Abstract
509
Objectives To determine the value of adding PET/CT to clinical assessment after curative-intent RT in patients with HNSCC.
Methods Patients with HNSCC receiving a post-RT PET/CT from 2005-2010 were retrospectively identified. RT was followed by clinical exam and at least one PET/CT 60-180 days after RT-end. The clinical exam immediately prior to the date of the PET/CT was scored as: i) disease free or ii) suspicious/definite for HNSCC. PET/CT scans were scored as: i) disease free, ii) equivocal, or iii) suspicious/definite for HNSCC. Final analysis was conducted in two ways: an equivocal PET/CT was considered either (1) positive or (2) negative. Sensitivity, specificity, PPV, NPV, accuracy, false negative (FN), and false positive (FP) rates of PET/CT were determined for each analysis. Referring physicians were prospectively sent surveys 7-10 days after a patient's PET/CT to assess the percent change in patient management from PET/CT results.

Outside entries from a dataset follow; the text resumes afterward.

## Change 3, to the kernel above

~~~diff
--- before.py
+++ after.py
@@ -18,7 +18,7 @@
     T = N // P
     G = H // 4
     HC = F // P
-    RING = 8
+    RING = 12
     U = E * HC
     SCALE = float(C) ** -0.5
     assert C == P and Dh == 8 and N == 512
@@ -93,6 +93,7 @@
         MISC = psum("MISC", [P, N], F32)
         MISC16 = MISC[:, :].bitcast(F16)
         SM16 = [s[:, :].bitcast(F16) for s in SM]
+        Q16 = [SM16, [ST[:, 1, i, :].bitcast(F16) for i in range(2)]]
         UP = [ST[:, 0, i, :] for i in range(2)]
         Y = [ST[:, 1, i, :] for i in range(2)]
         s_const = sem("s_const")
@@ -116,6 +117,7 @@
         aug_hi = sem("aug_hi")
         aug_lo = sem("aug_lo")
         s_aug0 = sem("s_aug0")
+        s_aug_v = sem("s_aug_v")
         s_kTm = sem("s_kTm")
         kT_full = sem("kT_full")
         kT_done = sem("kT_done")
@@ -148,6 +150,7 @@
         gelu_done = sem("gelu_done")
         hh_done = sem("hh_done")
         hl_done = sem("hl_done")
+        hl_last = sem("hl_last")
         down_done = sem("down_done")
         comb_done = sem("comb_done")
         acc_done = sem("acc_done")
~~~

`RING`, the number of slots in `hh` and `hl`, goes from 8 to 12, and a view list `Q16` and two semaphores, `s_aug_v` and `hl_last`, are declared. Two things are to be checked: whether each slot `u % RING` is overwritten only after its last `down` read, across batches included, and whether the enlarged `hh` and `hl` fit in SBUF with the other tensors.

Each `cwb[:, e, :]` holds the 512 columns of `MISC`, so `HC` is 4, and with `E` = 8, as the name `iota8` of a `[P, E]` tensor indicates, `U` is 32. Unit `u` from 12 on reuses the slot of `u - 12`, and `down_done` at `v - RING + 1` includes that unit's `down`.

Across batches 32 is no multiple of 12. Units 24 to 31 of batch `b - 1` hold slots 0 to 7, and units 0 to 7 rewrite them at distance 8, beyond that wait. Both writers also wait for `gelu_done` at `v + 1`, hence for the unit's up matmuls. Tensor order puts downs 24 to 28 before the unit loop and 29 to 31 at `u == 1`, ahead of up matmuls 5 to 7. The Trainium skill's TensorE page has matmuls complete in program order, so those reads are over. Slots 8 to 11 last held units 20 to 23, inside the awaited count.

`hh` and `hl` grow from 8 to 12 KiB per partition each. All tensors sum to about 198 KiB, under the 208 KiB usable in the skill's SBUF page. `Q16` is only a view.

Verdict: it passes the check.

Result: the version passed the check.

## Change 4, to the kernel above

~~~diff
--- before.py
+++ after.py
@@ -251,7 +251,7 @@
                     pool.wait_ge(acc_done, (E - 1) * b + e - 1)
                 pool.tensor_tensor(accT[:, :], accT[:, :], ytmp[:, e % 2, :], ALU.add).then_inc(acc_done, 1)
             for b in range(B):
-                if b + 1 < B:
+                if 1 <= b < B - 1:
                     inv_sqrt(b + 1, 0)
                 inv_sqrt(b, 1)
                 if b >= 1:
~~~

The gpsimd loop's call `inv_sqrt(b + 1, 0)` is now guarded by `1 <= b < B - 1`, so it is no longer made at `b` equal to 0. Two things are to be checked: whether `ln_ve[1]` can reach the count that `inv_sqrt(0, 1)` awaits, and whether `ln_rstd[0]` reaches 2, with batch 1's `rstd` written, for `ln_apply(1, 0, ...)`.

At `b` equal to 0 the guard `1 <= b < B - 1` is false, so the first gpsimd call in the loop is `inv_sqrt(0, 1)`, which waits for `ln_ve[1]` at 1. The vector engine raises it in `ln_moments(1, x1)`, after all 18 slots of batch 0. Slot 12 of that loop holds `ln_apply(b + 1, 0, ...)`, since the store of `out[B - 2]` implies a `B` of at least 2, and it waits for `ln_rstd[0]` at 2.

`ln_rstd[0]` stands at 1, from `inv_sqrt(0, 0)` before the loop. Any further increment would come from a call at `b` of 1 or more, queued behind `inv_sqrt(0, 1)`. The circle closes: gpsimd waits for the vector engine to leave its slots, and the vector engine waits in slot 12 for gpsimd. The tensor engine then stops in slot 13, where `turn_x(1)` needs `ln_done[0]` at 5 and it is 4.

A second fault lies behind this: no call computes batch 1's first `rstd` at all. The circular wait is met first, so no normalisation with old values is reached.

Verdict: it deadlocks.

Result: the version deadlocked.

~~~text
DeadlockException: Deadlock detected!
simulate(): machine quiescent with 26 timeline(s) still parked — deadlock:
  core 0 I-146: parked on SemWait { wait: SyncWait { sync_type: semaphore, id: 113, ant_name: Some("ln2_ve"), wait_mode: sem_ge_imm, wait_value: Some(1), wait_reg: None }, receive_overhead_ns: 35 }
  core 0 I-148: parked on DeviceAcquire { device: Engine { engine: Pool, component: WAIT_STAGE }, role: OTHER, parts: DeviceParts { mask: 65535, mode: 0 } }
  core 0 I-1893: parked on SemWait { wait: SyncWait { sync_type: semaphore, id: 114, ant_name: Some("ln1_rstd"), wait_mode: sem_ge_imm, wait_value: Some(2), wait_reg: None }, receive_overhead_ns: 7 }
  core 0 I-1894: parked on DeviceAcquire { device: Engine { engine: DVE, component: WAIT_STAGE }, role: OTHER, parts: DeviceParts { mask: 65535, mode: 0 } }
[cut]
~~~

Results 352 patients met eligibility. PET/CT was performed a median of 14 weeks after RT. Median follow-up after RT was 30 months. Sensitivity, specificity, PPV and NPV were 85%, 80%, 56%, 95%, for Analysis 1, and 75%, 92%, 74%, and 93% for Analysis 2, respectively. Overall accuracy of PET/CT was 81% in Analysis 1 and 88% in Analysis 2. The FN and FP rates were 3.4% and 15.3% in Analysis 1, and 5.7% and 6% in Analysis 2, respectively. 76% of ordering physicians felt PET/CT led to a change in their intended patient management.

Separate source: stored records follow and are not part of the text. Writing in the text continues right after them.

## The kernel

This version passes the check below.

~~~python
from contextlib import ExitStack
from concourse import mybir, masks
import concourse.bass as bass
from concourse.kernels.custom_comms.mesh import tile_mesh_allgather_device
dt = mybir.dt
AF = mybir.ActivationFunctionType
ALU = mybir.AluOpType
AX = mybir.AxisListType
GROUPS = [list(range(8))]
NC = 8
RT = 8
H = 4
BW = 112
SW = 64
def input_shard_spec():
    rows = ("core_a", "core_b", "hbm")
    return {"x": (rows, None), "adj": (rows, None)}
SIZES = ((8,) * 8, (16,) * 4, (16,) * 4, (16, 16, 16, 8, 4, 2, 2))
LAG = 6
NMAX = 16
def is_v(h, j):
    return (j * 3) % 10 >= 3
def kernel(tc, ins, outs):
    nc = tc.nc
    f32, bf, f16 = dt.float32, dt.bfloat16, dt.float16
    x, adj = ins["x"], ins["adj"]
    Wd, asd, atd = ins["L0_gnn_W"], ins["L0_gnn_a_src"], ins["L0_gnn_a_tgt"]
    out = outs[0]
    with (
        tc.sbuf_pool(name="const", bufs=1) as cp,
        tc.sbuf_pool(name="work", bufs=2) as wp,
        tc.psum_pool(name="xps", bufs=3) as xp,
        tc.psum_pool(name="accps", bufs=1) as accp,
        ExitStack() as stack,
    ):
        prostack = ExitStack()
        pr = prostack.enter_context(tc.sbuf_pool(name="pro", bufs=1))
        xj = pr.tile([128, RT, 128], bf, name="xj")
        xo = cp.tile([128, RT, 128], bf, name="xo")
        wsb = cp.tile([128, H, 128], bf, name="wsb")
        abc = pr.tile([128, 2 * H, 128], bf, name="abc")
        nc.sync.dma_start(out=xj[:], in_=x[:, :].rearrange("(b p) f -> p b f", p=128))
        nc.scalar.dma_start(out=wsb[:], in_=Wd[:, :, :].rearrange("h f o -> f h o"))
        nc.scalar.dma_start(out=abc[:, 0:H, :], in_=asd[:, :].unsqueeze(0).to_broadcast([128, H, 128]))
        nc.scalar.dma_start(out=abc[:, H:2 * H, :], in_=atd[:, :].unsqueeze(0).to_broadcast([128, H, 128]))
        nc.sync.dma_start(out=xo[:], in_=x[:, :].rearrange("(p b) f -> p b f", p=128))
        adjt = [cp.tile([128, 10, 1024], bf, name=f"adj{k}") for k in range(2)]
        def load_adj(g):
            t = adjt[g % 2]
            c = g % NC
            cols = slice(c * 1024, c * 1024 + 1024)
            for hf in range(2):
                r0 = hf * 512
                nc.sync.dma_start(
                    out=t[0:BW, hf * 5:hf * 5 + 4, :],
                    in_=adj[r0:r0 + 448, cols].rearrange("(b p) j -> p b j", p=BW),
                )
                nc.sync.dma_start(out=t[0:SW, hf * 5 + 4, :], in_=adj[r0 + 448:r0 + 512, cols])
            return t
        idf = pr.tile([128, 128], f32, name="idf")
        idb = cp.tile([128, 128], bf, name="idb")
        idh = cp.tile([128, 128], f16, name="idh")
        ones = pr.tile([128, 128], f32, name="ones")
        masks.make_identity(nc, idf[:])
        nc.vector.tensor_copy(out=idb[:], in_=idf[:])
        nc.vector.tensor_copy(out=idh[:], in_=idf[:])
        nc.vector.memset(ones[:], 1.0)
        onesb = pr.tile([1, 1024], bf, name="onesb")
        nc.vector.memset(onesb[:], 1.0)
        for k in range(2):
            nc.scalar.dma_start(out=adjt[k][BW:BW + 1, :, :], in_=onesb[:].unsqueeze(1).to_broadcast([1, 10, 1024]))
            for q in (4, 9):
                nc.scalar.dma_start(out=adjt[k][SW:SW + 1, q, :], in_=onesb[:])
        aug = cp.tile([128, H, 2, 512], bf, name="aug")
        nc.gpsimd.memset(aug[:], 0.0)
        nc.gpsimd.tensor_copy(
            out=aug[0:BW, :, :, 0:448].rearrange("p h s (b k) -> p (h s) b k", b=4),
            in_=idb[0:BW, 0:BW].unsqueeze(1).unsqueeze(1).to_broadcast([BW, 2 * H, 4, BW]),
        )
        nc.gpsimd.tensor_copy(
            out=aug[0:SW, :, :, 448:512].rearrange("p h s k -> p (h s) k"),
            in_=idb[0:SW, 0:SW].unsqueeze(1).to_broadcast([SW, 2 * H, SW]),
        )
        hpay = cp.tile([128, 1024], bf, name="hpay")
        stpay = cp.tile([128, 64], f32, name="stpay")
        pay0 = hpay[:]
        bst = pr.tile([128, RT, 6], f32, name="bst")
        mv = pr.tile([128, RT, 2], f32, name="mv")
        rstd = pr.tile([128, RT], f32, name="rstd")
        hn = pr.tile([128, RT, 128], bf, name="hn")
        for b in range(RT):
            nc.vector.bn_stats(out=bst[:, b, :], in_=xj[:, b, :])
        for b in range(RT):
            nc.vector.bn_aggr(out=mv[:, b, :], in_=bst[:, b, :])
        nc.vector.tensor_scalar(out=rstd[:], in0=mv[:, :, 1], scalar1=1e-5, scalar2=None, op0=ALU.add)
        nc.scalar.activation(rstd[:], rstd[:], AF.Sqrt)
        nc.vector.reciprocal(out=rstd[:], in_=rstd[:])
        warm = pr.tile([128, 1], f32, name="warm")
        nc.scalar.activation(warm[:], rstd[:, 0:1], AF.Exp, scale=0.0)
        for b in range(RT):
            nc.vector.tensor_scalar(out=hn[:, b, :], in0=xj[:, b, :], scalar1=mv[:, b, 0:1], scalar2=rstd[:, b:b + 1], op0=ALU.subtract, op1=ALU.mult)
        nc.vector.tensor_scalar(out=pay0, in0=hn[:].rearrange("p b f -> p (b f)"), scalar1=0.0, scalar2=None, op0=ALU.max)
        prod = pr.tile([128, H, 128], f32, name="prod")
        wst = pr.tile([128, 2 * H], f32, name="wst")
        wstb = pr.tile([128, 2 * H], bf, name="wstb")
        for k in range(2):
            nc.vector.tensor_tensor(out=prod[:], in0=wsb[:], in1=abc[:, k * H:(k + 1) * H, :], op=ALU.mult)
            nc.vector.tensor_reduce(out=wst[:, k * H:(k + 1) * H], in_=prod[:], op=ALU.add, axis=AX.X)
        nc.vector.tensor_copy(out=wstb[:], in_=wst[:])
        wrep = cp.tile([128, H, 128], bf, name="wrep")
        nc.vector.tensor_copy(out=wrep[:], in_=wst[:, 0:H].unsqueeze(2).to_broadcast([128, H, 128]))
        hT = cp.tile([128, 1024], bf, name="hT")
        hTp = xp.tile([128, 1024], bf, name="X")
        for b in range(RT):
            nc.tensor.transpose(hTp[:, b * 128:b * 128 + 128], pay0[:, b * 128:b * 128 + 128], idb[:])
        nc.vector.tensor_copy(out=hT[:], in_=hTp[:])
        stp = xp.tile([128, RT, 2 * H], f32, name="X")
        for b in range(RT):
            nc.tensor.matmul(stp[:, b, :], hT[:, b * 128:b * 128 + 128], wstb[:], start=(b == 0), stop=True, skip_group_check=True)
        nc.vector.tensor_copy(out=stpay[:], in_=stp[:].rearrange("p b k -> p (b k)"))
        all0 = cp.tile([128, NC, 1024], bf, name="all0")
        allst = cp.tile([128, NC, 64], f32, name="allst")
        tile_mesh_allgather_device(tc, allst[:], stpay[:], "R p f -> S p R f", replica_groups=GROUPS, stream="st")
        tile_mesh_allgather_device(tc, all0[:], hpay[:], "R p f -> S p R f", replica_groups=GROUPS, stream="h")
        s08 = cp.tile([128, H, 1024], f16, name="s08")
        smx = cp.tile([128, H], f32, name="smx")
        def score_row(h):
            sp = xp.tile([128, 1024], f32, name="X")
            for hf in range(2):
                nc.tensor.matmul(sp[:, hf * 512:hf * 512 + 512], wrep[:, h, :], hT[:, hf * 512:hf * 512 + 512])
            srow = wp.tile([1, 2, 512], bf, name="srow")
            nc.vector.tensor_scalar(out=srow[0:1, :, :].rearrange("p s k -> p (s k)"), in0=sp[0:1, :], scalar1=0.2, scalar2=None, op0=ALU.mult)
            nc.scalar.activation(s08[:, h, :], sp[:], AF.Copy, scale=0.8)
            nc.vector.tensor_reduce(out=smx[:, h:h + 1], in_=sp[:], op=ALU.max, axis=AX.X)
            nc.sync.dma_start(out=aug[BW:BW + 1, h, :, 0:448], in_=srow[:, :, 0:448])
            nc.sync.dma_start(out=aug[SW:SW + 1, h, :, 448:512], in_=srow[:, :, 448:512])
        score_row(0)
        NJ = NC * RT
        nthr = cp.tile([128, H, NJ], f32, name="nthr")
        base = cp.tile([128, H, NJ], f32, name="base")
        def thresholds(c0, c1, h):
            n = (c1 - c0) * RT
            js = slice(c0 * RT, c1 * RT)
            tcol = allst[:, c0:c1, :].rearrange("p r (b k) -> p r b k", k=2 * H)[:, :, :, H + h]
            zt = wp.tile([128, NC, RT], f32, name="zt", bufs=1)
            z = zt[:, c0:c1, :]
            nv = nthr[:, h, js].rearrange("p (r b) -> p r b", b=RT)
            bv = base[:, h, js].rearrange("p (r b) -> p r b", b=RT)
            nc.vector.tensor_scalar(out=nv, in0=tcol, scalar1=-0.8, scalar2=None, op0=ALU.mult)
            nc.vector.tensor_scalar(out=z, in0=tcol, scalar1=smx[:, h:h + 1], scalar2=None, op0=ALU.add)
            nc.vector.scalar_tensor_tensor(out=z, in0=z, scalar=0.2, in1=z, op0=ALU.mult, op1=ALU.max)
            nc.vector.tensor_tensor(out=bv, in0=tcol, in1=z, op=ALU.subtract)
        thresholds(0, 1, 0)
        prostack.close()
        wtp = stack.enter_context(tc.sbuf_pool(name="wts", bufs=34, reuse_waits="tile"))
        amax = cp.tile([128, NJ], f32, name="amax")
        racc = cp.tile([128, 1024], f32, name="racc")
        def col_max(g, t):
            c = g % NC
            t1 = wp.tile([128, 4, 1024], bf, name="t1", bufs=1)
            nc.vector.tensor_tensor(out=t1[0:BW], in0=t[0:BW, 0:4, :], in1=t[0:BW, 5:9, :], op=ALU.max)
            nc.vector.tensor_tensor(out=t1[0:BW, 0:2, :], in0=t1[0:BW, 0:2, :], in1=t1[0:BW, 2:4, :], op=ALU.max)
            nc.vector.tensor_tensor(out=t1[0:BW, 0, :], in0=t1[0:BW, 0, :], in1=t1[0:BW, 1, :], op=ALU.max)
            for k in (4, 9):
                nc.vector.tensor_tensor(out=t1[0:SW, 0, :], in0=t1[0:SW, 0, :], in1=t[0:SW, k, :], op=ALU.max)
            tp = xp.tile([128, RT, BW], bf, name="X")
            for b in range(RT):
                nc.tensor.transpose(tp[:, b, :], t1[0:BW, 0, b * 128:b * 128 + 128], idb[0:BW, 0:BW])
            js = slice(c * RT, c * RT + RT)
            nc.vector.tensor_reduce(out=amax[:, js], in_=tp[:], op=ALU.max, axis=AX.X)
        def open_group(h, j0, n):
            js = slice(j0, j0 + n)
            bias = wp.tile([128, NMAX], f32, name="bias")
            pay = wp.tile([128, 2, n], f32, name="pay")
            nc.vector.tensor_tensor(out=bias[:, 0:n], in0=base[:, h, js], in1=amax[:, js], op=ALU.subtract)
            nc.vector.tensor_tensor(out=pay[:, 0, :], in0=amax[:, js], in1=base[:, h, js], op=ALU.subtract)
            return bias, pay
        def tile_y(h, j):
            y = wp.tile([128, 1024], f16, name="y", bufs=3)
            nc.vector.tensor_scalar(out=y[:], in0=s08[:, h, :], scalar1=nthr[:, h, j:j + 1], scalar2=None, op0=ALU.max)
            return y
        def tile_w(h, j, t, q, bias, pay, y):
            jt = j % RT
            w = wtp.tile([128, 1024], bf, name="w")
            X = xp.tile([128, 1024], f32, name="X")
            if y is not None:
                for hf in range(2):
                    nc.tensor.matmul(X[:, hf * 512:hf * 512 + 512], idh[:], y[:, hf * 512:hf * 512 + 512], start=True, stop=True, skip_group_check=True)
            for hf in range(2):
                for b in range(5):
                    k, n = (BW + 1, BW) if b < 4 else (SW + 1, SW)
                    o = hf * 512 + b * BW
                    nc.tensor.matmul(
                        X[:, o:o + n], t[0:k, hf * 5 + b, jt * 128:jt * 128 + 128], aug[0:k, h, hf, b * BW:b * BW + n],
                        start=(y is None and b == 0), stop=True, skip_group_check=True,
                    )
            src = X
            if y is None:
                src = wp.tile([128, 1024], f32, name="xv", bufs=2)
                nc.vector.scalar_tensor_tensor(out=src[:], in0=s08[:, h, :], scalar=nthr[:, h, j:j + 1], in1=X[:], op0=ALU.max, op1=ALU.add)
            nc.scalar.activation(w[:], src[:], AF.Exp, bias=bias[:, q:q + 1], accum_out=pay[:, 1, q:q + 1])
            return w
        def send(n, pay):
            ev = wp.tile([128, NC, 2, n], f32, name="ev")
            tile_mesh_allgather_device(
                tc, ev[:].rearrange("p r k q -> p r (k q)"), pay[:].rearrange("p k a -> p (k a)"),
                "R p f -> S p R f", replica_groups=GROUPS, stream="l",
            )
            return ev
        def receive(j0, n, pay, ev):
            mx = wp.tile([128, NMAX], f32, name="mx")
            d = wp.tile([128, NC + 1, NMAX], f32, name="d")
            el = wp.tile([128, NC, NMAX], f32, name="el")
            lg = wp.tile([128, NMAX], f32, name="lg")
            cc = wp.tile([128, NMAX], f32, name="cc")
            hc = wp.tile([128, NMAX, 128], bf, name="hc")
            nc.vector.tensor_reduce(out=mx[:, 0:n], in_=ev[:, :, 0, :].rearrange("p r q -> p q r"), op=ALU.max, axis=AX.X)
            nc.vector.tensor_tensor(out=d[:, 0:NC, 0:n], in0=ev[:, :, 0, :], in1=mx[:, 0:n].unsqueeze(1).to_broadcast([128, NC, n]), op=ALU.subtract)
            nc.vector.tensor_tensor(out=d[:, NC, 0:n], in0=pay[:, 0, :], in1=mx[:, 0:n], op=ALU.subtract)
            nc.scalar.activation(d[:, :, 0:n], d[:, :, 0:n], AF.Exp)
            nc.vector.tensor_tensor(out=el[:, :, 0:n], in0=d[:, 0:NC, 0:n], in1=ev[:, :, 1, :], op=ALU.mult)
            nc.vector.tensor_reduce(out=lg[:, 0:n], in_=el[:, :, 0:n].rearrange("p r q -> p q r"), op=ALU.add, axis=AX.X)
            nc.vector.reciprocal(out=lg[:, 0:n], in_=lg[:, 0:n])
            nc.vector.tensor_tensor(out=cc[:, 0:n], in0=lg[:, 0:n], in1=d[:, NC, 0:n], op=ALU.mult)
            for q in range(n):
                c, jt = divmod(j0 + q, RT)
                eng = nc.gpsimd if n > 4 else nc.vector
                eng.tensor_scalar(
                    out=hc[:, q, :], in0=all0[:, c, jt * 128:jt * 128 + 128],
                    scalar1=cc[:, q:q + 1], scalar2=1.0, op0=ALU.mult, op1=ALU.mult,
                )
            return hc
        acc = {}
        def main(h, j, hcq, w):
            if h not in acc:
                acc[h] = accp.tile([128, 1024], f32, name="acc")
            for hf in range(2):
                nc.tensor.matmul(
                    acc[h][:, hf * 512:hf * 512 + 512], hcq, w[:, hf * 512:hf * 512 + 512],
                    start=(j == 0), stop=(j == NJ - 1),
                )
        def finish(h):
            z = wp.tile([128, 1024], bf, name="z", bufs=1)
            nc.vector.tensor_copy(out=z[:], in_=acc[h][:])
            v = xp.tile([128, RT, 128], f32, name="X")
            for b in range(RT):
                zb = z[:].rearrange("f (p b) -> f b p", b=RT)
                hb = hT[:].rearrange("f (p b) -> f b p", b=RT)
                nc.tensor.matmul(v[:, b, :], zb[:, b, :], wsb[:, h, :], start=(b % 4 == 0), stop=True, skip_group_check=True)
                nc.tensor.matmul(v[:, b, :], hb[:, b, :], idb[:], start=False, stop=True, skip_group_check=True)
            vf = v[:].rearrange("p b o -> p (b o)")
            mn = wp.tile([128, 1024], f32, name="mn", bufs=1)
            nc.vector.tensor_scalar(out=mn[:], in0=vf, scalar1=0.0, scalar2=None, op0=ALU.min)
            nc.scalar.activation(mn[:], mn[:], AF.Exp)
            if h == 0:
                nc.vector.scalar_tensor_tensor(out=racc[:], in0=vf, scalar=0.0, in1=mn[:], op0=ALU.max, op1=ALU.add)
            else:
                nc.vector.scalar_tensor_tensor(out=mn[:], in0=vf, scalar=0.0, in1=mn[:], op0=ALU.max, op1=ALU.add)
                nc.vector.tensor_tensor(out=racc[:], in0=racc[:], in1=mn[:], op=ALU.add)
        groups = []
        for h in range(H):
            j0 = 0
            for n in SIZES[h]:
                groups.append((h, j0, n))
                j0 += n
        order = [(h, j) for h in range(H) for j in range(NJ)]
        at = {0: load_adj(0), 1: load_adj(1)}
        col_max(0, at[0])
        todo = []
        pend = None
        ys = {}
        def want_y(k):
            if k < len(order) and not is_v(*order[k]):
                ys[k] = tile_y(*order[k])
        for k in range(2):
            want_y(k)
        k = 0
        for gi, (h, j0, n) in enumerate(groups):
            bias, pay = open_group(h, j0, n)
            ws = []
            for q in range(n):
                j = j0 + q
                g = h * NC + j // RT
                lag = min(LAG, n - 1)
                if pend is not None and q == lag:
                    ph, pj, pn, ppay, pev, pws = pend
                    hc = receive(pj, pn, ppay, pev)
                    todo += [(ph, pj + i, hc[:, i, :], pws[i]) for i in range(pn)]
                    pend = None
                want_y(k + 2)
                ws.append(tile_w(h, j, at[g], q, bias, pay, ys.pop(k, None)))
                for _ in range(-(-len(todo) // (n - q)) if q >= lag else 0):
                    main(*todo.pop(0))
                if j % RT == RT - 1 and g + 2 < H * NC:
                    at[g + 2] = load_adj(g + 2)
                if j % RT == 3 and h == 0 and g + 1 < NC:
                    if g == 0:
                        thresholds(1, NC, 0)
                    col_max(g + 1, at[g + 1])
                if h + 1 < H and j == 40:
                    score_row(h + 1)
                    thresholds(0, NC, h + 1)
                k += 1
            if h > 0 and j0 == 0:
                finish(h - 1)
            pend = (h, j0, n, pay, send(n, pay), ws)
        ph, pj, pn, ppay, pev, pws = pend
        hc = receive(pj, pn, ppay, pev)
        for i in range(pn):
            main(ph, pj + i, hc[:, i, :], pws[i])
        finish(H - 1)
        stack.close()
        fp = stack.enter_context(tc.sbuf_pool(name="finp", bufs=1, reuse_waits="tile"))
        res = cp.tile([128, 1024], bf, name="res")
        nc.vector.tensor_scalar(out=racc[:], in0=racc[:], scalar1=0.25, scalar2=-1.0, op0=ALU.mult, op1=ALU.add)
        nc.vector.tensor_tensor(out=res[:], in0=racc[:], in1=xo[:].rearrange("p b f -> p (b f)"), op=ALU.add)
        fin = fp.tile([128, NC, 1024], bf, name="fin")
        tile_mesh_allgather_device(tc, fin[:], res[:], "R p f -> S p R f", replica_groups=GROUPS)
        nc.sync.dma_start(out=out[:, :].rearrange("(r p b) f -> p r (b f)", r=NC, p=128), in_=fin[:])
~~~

Conclusions A negative PET/CT ~14 weeks after RT reliably predicts disease absence. Patients with negative clinical exam and negative PET/CT may be offered less frequent follow-up than usual. The PPV of PET/CT is modest, requiring confirmation prior to radical surgery. Patients with an equivocal PET/CT should be followed with close clinical exam and imaging to reduce the possible harm from FNs. Physicians found PET/CT valuable in decision-making. Thus, PET/CT should be part of the post-treatment clinical algorithm for patients with HNSCC.